I have this (shortened) avro schema:
{
"type": "record",
"name": "license_upsert",
"namespace": "data.model",
"fields": [
{ "name": "upsert", "type":
{
"name": "EventType",
"type": "enum",
"symbols": ["INSERT", "UPDATE"]
}
}
]
}
Which just defined an ENUM.
I can easily create a avro file from some json data:
{
"upsert": "INSERT"
}
Using the avro-tools, it all works fine, to and from avro.
Now, these avro files are loaded in an external table in Hive, and boom, hive tells me that:
java.io.IOException: org.apache.avro.AvroTypeException: Found string, expecting data.model.EventType
According to the doc, hive does not actually support enum, but if I DESCRIBE
the table, the field is seen as a string:
col_name | data_type | comment
-------------------------------
upsert | string | ""
Is there a way for me to tell hive that it should use a string? Even if I run a query not selecting the upsert field, I will get the same error.
I create table as follow:
CREATE EXTERNAL TABLE IF NOT EXISTS events.event
PARTITIONED BY (year INT, month INT, day INT, hour INT)

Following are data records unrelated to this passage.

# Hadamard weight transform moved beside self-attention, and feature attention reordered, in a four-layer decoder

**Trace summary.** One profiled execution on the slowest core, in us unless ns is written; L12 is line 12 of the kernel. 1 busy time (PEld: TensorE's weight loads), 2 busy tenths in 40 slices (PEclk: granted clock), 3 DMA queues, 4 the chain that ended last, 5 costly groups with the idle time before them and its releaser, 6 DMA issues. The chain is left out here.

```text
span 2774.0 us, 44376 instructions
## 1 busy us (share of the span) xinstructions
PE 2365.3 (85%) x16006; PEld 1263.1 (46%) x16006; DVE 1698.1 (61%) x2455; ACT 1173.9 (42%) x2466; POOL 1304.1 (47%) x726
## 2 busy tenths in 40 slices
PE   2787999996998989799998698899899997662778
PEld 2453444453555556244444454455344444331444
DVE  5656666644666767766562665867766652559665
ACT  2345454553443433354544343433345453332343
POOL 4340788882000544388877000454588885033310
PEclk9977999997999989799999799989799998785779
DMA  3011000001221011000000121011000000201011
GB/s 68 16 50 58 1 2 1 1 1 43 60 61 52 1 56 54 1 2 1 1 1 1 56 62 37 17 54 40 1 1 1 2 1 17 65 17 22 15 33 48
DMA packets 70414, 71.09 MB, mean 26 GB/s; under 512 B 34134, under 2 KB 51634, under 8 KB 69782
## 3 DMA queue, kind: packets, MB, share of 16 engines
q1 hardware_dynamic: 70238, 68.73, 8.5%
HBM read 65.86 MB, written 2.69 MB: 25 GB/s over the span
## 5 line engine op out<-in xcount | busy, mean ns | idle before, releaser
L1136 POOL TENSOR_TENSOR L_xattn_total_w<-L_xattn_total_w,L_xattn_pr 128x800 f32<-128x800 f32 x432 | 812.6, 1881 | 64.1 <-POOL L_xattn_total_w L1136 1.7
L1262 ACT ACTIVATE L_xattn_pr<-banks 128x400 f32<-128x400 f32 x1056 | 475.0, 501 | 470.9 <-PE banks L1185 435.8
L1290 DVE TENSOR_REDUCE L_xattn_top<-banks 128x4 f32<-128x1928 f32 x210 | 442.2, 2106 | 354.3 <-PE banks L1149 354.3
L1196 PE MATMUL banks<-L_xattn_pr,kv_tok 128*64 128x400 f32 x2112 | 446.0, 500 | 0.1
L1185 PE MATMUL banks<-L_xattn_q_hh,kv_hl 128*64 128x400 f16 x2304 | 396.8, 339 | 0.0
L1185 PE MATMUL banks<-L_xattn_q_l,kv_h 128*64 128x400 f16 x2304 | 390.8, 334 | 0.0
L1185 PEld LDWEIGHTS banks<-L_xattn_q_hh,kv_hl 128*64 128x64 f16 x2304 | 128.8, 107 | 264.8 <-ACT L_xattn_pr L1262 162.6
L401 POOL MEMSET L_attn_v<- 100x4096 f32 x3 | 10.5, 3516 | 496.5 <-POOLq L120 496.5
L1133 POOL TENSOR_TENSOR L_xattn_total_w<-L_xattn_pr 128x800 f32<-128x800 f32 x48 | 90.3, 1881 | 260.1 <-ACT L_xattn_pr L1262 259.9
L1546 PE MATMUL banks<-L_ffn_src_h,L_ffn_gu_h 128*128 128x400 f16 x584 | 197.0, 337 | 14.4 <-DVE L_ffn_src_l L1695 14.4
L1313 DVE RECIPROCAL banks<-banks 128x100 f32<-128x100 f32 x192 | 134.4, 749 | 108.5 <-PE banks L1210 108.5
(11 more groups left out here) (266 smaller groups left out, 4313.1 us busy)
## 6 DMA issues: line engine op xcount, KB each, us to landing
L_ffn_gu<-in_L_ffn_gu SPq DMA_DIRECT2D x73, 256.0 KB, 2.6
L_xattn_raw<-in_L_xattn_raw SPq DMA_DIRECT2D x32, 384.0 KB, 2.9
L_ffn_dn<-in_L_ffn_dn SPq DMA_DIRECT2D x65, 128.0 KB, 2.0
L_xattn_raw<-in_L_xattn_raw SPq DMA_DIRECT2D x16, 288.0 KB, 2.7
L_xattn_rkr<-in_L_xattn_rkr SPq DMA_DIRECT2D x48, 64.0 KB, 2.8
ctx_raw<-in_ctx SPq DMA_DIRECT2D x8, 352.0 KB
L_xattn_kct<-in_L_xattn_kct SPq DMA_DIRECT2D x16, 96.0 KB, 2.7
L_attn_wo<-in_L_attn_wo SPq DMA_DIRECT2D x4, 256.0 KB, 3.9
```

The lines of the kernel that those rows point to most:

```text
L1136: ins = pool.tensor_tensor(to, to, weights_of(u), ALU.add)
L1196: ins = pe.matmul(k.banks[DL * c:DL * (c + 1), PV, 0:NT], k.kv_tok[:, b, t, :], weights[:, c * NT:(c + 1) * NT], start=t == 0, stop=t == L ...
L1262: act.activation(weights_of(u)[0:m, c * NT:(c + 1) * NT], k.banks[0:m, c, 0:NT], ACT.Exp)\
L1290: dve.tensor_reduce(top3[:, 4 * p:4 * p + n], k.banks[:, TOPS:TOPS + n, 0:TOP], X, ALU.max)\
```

ROW FORMAT SERDE 'org.apache.hadoop.hive.serde2.avro.AvroSerDe'
WITH SERDEPROPERTIES (
'avro.schema.url'='file:///path/to/event.avsc'
)
STORED AS AVRO
LOCATION '/events/event'
;
If I generate data from the avro-tools (random
command) the data is perfectly loaded in Hive.
The data I am actually using is created by confluent.
The reason is that as said in the last line of the question:
The data I am actually using is created by confluent.
It turns out that on output with the HDFS sink, ENUM
s are converted to String
s. As I created external tables in Hive based on my original schema, there was a discrepancy. Now if I just extract the schema from the file created by the hdfs sink, and use this one in the table definition everything works as expected.